Last week’s moves by the Federal Reserve and the European Central Bank to set the path for easier monetary policy going forward helped bolster expectations for increased inflation despite global economic growth headwinds.
With bond-market bulls looking to benefit from the economic pessimism implied by calls for looser central-bank policy along with a protracted trade war, some say investors who accumulated long-term U.S. Treasurys could face a nasty surprise. Ian Pollick of CIBC said traders will eventually shift bond yields higher as they play catch up with the surge in inflation prospects, delivering a hefty hit to prices for government paper that have enjoyed a hot run so far in 2019.
“The problem is, you cannot rebuild breakeven inflation without having an influence on the level of nominal yields,” wrote Pollick, head of North American rate strategy for CIBC, in a research note.
“Should we continue to see global inflation markets rise as short-rate expectations stay around current levels it would begin to pressure global bond yields higher – that’s just the mechanics, not a fundamental story,” he said.
Long-term inflation expectations implied by trading in U.S. Treasury-inflation protected securities (TIPs) jumped sharply since last week after the Fed and the ECB signaled a more dovish policy stance. Both central banks indicated they were prepared to loosen their policy spigots amid risks to the U.S. and eurozone economy, chiefly the growing spillover of a trade war that has threatened to freeze business investment and slow global factory activity.
The 10-year U.S. breakeven rate, or what TIPs traders anticipate for consumer prices over the next decade, traded at 1.73% on Monday, from 1.61% last Monday. The iShares TIPs Bond ETF is up 1.2% since June 17.

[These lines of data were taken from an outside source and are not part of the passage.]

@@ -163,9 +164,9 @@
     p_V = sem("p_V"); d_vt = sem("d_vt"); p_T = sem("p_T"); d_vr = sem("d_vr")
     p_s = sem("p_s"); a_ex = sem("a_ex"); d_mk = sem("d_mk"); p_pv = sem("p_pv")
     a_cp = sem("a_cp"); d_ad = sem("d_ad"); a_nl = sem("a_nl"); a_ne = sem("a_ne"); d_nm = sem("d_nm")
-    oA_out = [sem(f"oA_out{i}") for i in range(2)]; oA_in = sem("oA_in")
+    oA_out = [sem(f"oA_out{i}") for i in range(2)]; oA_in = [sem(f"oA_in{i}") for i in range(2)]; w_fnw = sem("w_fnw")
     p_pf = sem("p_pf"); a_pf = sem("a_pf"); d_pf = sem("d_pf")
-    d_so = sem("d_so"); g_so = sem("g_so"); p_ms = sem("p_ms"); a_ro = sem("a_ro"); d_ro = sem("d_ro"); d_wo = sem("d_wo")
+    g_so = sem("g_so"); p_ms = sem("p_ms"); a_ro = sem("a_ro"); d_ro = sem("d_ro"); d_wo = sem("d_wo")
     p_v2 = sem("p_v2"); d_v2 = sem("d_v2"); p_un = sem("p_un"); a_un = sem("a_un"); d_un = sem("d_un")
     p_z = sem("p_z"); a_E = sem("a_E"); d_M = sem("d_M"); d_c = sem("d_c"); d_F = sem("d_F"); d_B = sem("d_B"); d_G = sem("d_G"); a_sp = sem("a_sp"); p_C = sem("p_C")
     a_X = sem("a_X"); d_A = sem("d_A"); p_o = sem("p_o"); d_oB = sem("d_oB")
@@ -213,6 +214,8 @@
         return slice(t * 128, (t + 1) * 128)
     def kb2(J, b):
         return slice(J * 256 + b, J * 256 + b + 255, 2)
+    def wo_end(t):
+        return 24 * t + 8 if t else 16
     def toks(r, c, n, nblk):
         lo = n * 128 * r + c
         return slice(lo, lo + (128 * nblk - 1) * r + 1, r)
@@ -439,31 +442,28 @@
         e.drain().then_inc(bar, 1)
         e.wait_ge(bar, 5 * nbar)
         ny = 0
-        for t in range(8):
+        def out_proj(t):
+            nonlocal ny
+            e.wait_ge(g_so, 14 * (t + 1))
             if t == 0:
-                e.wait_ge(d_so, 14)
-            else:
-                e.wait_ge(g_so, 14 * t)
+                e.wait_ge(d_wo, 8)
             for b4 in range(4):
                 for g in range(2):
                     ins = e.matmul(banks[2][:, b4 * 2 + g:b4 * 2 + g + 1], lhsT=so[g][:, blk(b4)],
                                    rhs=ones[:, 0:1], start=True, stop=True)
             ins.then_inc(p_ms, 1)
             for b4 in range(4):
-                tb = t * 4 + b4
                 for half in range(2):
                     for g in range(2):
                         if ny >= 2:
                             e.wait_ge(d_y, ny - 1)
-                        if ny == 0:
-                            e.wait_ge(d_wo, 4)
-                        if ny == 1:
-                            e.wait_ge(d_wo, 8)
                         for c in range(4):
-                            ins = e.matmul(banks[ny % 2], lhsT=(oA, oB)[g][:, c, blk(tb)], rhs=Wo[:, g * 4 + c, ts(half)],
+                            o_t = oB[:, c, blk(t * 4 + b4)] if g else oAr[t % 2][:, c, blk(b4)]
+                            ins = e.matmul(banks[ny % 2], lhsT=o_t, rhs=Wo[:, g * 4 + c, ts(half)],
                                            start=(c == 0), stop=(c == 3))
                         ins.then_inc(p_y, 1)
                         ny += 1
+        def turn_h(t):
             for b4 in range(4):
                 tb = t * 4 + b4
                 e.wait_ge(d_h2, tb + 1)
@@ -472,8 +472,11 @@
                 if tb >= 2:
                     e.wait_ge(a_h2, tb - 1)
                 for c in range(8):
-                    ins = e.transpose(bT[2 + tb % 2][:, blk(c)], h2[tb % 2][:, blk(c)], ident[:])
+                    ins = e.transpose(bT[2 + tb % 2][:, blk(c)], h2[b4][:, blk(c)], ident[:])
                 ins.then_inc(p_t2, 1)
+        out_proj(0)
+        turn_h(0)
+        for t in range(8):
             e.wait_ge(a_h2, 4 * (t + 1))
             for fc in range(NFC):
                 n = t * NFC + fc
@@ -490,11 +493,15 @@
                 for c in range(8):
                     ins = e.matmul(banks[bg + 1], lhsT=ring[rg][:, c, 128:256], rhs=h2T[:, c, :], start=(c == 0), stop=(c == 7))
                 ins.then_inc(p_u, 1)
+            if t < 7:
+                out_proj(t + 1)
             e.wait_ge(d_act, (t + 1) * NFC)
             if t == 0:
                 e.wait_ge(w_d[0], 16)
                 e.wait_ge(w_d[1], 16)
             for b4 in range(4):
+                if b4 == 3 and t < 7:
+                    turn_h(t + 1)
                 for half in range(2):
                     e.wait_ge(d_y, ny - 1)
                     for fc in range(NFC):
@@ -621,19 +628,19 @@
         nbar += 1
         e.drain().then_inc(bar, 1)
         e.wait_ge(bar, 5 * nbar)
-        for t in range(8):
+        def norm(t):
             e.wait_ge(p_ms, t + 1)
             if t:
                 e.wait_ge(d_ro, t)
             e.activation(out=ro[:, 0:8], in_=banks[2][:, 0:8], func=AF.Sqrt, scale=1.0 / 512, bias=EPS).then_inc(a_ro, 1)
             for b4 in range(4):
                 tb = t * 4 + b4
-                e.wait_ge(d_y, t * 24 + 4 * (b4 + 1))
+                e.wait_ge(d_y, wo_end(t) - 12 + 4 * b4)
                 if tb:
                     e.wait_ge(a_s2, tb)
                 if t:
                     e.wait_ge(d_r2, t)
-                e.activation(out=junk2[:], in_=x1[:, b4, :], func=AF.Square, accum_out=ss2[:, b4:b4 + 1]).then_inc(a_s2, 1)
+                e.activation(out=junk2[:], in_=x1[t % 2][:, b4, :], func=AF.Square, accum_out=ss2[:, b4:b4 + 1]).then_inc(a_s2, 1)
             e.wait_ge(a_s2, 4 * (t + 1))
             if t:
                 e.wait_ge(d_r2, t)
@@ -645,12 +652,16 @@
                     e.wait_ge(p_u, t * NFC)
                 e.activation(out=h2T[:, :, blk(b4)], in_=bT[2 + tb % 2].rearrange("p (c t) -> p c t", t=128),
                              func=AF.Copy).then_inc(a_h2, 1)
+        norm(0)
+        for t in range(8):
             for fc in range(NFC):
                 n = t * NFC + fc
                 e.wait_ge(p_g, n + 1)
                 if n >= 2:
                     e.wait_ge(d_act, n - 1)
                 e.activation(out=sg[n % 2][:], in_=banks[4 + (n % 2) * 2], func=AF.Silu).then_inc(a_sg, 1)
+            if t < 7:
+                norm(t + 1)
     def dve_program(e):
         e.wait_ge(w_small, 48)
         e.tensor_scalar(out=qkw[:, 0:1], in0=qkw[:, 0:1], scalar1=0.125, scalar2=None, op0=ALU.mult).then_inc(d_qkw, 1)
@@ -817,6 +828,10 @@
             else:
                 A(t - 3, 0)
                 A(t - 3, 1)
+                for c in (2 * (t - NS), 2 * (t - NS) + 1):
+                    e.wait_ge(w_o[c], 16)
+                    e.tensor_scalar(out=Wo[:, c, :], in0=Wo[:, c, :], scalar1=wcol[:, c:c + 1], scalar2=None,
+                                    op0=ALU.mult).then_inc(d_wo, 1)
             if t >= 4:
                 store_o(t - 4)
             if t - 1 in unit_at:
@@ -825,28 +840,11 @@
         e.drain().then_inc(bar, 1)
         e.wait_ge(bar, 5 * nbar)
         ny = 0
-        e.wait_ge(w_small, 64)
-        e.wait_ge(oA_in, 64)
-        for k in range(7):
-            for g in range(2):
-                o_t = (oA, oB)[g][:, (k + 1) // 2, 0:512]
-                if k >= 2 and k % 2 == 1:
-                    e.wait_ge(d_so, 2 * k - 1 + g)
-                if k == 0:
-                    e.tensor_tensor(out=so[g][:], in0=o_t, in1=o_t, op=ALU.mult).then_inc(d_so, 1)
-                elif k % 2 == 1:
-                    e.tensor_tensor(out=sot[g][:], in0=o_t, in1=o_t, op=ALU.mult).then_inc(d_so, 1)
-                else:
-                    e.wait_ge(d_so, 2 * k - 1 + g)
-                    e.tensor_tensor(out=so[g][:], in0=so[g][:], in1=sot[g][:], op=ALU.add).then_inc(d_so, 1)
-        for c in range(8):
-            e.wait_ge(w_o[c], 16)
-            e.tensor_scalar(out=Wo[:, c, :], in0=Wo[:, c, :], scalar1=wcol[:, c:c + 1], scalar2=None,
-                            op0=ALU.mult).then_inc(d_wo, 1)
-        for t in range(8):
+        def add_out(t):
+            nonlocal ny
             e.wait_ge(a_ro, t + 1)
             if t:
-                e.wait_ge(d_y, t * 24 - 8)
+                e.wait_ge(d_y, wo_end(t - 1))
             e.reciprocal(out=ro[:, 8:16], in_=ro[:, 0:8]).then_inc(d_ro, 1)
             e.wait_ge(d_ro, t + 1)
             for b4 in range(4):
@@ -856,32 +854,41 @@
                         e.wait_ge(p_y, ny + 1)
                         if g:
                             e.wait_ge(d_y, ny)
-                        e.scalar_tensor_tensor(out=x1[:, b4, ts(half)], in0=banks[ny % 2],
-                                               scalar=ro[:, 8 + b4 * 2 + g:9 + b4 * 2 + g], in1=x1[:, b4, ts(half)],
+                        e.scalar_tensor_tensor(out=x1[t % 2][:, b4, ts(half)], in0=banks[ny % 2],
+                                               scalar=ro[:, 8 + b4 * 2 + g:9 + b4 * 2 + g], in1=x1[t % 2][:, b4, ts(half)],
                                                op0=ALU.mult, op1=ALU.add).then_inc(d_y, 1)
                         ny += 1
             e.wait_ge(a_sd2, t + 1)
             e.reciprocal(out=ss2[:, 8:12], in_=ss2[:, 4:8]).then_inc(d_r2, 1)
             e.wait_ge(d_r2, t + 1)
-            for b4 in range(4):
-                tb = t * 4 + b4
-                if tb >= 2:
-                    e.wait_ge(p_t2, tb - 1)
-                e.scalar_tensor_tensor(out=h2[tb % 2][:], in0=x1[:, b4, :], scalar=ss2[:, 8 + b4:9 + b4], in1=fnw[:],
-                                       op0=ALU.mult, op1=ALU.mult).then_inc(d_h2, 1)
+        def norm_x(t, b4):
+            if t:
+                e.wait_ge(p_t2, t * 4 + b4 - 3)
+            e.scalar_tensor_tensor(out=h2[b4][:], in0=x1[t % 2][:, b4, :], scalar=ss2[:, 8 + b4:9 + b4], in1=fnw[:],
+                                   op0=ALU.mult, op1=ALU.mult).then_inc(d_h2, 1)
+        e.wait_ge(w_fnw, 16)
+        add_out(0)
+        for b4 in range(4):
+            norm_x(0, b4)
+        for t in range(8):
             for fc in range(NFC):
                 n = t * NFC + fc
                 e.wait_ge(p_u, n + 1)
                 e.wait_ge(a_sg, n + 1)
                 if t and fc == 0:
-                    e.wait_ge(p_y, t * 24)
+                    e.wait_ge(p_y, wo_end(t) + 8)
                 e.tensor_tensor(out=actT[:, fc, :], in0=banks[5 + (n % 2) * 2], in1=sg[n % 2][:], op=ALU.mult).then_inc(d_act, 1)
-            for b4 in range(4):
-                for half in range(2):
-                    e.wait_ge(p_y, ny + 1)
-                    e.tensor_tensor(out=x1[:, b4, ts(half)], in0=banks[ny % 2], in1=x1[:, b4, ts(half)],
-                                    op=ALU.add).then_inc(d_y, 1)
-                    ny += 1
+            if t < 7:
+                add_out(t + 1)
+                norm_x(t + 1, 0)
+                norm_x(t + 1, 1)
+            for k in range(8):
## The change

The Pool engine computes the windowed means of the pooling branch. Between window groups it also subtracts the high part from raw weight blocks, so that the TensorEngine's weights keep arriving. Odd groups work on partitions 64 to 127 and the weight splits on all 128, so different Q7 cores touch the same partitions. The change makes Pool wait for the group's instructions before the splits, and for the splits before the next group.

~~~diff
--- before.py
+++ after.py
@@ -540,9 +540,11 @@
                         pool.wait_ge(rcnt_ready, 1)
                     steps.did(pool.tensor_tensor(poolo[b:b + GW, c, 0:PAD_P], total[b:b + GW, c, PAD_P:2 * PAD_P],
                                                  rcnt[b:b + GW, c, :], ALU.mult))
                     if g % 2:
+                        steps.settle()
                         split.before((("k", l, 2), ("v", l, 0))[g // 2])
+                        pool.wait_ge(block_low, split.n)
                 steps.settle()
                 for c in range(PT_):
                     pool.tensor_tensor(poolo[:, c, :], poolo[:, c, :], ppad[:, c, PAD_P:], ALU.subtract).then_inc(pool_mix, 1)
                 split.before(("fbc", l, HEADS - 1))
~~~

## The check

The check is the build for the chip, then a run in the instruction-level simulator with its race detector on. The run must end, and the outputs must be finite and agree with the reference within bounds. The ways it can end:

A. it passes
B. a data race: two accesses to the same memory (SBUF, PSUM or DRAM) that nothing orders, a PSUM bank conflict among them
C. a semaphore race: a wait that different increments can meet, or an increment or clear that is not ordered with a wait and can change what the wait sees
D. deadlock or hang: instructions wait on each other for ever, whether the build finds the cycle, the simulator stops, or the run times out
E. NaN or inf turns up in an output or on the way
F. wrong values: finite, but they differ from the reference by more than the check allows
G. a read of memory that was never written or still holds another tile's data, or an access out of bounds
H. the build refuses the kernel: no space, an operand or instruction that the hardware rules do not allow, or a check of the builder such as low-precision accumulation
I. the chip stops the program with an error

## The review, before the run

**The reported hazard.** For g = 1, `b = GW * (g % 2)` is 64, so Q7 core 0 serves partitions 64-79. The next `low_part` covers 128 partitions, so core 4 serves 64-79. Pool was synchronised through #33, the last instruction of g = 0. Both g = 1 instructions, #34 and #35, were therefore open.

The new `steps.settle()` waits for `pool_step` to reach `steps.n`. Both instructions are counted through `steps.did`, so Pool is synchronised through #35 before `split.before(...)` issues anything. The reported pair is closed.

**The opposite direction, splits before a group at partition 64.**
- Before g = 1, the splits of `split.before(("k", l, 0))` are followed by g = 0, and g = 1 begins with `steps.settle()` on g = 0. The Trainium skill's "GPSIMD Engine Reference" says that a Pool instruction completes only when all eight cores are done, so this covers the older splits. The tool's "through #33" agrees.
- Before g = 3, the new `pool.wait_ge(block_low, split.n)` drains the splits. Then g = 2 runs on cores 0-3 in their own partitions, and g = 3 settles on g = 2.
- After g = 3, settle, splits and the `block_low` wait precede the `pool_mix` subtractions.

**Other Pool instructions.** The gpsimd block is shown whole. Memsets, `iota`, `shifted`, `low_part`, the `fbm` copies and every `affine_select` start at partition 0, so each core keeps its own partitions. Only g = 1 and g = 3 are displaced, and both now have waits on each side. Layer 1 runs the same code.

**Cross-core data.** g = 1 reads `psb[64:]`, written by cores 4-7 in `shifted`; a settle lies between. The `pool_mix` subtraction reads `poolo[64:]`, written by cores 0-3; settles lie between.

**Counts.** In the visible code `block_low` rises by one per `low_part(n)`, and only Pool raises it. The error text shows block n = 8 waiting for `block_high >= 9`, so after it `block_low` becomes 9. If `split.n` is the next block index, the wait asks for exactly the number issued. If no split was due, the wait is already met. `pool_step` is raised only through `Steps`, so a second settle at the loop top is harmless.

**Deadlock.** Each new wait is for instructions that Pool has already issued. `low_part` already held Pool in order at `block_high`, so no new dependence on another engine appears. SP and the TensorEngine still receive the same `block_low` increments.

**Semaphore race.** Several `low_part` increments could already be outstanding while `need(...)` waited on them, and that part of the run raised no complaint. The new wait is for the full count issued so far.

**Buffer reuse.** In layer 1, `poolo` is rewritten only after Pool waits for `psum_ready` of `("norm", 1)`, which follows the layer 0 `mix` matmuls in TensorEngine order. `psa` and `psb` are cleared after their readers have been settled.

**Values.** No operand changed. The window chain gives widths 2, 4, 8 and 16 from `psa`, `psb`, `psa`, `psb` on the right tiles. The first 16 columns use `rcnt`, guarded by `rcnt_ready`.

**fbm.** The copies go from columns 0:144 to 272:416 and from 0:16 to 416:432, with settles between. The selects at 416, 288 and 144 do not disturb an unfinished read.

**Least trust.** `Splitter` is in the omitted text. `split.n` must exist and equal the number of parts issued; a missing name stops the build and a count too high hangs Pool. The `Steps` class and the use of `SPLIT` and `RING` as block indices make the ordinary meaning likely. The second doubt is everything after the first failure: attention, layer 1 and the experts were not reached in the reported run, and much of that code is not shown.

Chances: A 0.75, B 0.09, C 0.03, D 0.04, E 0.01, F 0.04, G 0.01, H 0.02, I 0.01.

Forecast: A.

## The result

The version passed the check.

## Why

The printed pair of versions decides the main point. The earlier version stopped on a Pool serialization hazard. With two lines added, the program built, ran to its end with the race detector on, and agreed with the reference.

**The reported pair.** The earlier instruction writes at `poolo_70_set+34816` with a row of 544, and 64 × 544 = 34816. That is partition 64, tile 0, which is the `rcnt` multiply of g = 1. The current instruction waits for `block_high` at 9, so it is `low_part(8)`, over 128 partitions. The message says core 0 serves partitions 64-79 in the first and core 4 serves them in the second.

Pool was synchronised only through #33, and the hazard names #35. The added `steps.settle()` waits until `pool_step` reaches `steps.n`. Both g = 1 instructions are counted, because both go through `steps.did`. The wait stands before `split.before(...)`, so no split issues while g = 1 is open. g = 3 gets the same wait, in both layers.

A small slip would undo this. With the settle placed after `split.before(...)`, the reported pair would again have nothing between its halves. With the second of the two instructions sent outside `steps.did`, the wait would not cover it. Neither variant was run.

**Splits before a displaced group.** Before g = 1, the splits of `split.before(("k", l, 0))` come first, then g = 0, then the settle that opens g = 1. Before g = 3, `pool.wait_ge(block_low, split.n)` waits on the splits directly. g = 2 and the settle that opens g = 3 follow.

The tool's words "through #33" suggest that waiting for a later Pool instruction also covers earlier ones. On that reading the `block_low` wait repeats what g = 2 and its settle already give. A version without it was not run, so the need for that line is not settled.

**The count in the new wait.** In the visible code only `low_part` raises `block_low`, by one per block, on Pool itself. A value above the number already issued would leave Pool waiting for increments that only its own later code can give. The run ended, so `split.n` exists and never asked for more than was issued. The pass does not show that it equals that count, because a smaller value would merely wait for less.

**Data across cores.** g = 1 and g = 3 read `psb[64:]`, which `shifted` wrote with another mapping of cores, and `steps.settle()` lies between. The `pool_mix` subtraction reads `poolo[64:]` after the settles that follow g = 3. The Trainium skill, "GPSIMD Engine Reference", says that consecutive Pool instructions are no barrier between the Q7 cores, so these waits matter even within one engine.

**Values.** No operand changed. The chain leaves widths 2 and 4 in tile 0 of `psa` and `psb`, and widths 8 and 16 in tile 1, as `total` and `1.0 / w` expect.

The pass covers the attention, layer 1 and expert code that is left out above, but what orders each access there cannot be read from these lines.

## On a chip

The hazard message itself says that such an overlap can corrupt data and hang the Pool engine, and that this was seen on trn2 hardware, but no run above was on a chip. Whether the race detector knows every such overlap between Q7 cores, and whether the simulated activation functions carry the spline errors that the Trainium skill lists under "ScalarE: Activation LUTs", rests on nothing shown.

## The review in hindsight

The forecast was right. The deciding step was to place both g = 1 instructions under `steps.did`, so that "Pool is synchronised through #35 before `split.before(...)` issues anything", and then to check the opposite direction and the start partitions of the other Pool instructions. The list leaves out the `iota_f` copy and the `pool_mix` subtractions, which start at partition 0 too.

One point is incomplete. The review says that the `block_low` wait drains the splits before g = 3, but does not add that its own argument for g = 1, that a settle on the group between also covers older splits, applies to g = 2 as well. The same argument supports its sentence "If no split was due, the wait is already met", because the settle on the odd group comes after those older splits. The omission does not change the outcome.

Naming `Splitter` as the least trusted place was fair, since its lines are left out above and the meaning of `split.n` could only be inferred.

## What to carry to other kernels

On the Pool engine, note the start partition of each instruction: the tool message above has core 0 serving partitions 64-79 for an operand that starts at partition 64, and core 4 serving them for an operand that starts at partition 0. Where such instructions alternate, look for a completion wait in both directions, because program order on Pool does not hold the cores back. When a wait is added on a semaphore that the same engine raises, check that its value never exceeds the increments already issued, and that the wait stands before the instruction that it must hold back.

Yet since the beginning of last week, the 10-year Treasury yield has retreated around 5 basis points to 2.037%, Tradeweb data show.
CIBC said long-term Treasury yields will have room to run higher as investors start to adjust to rising inflation prospects. Higher consumer prices can have a corrosive impact on values for government bonds, lifting their yields.
The bond market now appears to have been pushed into an unstable equilibrium. Dovish central bank communications allowed risk assets to rise on the back of expectations for lower interest rates, but those same expectations are also having an important influence on market-based inflation expectations,” said Pollick.
The S&P 500 hit an all-time intraday high on Friday, and the Dow Jones Industrial Average is flirting with its record closing high.
Oliver Jones, an analyst at Capital Economics, say investors once again expect central banks to rescue the global economy from its doldrums through accommodative monetary policy, even though financial conditions remain loose.
He pointed to the fact that the spread between the U.S. 2-year yield and the 10-year yield, a popular gauge of the yield curve’s steepness, has yet to invert throughout the Fed’s recent hiking cycle, reflecting expectations that the U.S. central bank will lengthen the economic expansion, securing a so-called soft landing,
A positive slope, or when long-term yields exceed their short-term peers, can indicate monetary policy remains loose enough to boost long-term growth and inflation.
Jones, however, said traders wagering on interest rate-cuts remained too optimistic on the outlook for the Fed to drastically ease policy by the end of next year when the U.S. economy appeared far away from a recession.